Senate Republicans successfully foiled attempts to confirm Chuck Hagel for the post of defense secretary on Thursday, by denying him the 60 votes needed for the nomination to proceed.

Democrats ultimately came up short of the 60 votes needed to invoke cloture and end the Republicans’ filibuster, with a final vote count of 58 to 40. Republican Sens. Mike Johanns (Neb.), Susan Collins (Maine), Thad Cochran (Miss.) and Lisa Murkowski (Alaska) voted with Democrats in their failed effort to end debate. Sen. Orrin Hatch (R-Utah) voted present.

The nomination is hardly dead. In fact, it looks increasingly likely that Democrats will be able to muster the needed votes to confirm Hagel’s nomination after a 10-day recess.

But the failure to end the GOP filibuster is still is a setback for the administration, which wanted a fast confirmation process, and Senate Democratic leadership, whose decision to punt on filibuster reform at the beginning of this congressional session was met with criticism.

Earlier in the day, Senate Majority Leader Harry Reid (D-Nev.) said it was “tragic” that Senate Republicans decided to filibuster a “qualified nominee.”

“It’s really unfortunate,” Reid said on the Senate floor.

This is on you, Harry, resign as Majority Leader.

How’s That Filibuster Agreement Going, Harry?

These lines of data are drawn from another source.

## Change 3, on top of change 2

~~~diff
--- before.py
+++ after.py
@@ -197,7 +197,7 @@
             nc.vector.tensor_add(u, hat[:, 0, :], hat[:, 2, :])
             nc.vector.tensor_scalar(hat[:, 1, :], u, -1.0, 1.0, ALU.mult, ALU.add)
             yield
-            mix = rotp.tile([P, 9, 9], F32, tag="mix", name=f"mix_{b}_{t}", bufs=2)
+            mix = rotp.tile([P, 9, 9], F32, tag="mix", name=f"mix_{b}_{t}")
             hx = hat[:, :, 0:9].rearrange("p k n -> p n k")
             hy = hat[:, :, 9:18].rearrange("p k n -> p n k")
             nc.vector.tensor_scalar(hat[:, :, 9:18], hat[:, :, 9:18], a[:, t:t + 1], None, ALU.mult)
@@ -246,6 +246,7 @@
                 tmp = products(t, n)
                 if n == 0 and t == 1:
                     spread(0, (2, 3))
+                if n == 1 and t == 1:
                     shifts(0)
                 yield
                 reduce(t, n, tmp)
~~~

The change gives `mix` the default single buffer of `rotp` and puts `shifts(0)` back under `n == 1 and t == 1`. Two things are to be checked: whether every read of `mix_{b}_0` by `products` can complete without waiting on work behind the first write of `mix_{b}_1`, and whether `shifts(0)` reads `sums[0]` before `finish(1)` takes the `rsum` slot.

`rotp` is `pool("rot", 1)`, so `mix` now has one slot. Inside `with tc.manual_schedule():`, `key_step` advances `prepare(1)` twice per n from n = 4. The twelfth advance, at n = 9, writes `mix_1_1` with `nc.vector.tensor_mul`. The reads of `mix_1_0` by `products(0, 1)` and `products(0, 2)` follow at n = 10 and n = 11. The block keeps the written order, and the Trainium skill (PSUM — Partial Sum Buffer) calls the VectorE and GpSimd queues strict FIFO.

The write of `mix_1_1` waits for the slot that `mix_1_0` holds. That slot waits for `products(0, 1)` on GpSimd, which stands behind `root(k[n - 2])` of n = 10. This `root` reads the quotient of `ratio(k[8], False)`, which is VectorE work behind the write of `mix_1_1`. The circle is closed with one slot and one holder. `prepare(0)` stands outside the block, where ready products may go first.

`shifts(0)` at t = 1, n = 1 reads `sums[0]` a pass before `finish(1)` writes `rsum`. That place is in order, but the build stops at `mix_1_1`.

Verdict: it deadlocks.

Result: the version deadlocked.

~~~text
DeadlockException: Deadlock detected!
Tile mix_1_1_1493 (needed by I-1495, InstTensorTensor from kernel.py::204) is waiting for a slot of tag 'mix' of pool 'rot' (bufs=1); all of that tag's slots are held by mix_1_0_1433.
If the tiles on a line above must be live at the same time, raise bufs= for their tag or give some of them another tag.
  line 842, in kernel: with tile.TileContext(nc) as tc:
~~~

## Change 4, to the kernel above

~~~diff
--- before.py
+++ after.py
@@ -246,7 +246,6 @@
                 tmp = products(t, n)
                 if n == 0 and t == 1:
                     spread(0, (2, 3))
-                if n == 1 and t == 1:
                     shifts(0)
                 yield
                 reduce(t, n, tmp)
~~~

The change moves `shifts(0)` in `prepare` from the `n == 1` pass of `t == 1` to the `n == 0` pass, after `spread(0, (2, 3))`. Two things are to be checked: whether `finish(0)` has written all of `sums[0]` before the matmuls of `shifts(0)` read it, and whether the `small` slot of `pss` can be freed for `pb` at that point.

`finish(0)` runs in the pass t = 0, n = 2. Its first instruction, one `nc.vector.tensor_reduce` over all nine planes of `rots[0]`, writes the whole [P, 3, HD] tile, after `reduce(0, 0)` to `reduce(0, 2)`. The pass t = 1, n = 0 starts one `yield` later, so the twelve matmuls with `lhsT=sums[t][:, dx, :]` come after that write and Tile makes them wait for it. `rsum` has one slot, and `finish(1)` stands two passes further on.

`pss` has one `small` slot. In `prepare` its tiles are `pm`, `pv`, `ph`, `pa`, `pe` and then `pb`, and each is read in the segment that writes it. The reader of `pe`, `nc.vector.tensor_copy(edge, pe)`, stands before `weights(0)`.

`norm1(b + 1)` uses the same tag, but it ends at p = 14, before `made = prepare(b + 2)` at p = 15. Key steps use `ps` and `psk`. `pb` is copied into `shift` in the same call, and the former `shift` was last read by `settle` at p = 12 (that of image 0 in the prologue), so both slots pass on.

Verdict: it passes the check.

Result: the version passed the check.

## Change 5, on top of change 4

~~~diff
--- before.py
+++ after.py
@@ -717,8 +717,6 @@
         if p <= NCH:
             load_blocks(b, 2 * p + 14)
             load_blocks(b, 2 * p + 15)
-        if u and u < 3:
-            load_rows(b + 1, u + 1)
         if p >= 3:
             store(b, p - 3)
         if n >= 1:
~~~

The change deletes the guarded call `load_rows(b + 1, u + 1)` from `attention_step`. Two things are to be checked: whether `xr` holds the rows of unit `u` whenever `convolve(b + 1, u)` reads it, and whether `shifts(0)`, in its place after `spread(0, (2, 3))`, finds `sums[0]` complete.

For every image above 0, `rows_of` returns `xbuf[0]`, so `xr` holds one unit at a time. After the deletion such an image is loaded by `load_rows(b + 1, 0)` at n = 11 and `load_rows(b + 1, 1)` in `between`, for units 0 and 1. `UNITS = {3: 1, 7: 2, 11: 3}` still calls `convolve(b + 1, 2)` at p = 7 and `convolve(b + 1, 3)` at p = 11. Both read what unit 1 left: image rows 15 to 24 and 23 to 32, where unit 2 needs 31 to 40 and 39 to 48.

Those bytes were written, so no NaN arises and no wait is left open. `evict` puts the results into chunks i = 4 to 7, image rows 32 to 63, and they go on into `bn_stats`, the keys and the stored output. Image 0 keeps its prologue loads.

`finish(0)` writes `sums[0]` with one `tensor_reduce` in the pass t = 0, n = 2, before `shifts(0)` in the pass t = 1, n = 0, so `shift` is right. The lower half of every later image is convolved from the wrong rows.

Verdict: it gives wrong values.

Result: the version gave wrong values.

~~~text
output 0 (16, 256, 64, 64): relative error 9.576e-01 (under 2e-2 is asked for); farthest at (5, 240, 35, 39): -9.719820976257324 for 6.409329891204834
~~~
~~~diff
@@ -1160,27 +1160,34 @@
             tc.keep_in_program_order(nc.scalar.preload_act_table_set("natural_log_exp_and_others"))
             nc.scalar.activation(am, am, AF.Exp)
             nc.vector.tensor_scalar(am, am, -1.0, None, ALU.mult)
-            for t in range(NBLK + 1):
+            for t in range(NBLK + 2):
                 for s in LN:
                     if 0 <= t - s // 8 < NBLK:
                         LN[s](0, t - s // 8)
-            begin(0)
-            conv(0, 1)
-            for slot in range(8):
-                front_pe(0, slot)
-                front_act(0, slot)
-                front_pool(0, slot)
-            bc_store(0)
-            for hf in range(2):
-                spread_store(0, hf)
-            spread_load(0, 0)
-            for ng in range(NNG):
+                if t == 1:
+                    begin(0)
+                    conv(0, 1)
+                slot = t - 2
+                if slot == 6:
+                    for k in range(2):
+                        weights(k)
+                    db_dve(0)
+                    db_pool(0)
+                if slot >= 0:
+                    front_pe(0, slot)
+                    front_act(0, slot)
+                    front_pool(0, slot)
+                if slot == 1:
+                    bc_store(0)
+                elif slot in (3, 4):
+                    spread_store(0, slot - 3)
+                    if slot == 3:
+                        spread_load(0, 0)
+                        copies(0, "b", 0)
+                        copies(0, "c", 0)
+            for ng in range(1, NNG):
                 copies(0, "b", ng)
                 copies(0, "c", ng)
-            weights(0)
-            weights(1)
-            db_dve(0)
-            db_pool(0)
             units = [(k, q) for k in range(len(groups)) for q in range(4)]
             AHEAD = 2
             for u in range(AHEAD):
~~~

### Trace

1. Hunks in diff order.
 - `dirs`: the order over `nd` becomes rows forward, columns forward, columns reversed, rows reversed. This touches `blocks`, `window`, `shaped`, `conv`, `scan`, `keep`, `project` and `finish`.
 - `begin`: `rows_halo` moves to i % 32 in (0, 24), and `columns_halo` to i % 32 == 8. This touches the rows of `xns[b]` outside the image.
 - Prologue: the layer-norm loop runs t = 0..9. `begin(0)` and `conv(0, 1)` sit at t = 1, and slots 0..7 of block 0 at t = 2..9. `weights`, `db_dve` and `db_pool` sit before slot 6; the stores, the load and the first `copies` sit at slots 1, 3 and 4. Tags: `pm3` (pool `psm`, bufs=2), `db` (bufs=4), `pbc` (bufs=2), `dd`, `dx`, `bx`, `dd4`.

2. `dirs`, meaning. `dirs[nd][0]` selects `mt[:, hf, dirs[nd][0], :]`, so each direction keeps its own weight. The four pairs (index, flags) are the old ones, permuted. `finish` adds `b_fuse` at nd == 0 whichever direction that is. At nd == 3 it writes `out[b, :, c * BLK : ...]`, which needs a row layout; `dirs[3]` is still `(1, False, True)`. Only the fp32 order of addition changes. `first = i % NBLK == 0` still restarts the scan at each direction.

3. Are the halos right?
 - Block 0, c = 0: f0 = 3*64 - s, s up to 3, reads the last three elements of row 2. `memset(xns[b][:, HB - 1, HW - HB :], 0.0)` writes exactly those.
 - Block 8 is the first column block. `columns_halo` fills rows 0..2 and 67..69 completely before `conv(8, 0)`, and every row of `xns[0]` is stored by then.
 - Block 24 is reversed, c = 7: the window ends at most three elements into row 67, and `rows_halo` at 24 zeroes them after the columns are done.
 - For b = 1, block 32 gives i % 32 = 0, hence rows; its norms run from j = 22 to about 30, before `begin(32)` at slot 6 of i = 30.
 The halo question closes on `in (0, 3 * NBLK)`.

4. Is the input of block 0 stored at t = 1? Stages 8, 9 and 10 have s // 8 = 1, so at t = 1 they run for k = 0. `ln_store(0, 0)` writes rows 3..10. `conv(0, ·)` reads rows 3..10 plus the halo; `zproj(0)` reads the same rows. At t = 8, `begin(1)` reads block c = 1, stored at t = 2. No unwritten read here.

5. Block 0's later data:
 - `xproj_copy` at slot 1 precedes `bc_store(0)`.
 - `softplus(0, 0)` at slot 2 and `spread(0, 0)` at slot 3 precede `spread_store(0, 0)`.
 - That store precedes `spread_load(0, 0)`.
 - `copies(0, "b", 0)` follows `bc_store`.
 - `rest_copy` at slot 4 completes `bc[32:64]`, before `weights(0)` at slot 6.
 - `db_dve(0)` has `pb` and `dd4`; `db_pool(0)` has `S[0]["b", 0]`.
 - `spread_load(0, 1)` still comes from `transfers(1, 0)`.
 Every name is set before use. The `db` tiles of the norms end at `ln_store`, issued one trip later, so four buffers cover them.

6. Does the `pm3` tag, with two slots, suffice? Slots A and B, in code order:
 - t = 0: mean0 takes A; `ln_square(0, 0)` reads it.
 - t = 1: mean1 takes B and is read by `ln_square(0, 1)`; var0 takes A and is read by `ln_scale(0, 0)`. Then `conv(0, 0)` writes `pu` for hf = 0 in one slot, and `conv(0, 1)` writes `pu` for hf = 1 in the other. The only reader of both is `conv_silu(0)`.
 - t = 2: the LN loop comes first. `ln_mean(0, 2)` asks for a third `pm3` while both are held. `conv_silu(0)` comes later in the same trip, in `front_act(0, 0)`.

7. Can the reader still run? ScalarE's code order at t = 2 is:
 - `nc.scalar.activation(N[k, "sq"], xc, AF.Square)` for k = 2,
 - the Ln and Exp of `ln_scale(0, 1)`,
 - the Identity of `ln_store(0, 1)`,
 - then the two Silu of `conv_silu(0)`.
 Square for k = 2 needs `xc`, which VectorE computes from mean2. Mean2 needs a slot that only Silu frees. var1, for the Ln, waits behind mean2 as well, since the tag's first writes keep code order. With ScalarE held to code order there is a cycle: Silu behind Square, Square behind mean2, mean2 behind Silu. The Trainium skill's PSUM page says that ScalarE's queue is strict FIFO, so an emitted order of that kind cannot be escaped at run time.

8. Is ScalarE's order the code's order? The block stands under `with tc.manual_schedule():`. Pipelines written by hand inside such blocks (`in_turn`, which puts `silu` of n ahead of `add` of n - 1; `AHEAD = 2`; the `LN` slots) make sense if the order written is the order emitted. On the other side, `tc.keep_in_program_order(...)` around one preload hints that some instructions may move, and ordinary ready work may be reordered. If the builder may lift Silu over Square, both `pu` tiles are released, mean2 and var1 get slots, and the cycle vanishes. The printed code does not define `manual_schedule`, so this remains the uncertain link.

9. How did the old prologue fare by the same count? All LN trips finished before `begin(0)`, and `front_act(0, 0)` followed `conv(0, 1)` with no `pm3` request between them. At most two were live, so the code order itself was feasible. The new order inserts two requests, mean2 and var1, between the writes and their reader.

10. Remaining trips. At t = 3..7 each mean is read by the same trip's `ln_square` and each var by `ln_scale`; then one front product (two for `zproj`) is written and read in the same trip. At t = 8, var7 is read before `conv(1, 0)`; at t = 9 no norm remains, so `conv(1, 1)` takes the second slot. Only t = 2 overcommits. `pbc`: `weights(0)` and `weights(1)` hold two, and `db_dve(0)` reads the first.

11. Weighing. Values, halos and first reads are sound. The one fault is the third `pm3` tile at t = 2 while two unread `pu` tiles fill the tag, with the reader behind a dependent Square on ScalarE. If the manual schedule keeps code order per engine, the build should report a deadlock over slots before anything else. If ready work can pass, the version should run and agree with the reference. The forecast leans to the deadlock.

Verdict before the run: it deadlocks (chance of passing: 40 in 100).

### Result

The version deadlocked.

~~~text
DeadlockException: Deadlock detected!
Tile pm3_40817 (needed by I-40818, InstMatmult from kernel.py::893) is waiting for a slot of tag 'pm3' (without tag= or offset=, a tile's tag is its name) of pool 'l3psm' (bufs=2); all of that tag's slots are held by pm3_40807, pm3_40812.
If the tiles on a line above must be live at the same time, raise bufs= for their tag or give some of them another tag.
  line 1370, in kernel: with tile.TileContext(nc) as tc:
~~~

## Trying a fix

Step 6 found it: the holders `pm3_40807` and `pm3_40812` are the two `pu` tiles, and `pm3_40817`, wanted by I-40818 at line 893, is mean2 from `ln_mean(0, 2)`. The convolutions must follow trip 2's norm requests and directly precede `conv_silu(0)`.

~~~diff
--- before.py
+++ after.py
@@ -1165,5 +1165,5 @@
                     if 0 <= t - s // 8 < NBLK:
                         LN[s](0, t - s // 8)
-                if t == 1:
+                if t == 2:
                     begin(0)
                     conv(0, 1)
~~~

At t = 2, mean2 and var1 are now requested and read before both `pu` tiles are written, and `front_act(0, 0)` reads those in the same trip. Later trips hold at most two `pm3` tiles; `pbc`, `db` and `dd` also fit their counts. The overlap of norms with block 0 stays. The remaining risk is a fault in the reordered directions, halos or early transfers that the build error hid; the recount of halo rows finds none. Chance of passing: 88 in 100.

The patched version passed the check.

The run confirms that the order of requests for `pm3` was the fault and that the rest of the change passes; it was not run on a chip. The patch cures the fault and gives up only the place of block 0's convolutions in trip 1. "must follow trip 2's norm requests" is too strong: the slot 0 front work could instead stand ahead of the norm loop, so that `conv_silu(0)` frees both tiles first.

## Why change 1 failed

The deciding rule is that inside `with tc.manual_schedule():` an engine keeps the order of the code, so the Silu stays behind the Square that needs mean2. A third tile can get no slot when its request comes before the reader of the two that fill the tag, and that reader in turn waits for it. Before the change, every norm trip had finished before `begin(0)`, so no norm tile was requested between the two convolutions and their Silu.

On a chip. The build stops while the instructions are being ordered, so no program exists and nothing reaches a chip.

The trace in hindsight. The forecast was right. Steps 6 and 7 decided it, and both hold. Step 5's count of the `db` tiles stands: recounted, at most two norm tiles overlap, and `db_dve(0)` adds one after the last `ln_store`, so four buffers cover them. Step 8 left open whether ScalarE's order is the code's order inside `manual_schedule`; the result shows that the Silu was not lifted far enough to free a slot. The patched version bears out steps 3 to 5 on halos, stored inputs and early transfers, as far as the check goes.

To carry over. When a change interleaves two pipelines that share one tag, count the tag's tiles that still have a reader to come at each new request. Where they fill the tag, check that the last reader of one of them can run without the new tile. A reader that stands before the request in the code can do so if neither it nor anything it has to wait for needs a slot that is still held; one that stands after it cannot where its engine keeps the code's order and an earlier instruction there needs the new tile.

The Senate apparently will carry on as usual with threats of holds and filibuster from the minority to obstruct anything that appears to interfere with their extremist code of values and quest for something scandalous to hang on Pres. Obama or someone in his administration. Senate Majority Leader Harry Reid’s (D-NV) refusal to curb filibuster abuse is already starting to have its consequences , lead by none other than one of filibuster’s chief abusers, Sen. Lindsay Graham (R-SC).

Sen. Graham: Either Panetta testifies on Libya or I put hold on Hagel nomination

Graham said in an interview with Fox News’s “On the Record” Monday night that he would “absolutely” block Hagel unless Panetta testifies – making him the first Republican threatening to filibuster or hold Hagel’s nomination as Defense secretary.

“The one thing I’m not going to do is vote on a new secretary of Defense until the old secretary of Defense, Leon Panetta, who I like very much, testifies about what happened in Benghazi,” Graham said.

“Hillary Clinton got away with murder, in my view,” he said, referring to the secretary of State’s testimony before Congress last week. “She said they had a clear-eyed view of the threats. How could you have a clear-eyed view of the threats in Benghazi when you didn’t know about the ambassador’s cable coming back from Libya?”

Graham made a similar threat against President Obama’s nominee for CIA Director, John Brennan, when Brennan was nominated earlier this month, but this was the first time he’d suggested he’d also block Hagel over the Sept. 11 attack. While Brennan was part of the Obama administration during last year’s attack, which left four Americans dead, Hagel was not.

That was just a warm up for Lindsay.

Lindsey Graham Warns Immigration Reform Including Same-Sex Couples Will Fail

Sen. Lindsey Graham (R-S.C.) told reporters on Tuesday that it’s a mistake for the president to push for same-sex couples to be included in immigration reform, if he wants Republicans to support the bill. [..]

White House spokesman Jay Carney confirmed the news, first reported by Buzzfeed, that the president would mention his support for such a provision. [..]

There is support for such a concept from many Democrats, some of whom have signed on to bills such as the Uniting American Families Act that would specifically address the issue of same-sex couples. Sen. Susan Collins (R-Maine) is the sole Republican co-sponsor of that bill in the Senate, and told HuffPost in December that she would support its inclusion in broader immigration reform.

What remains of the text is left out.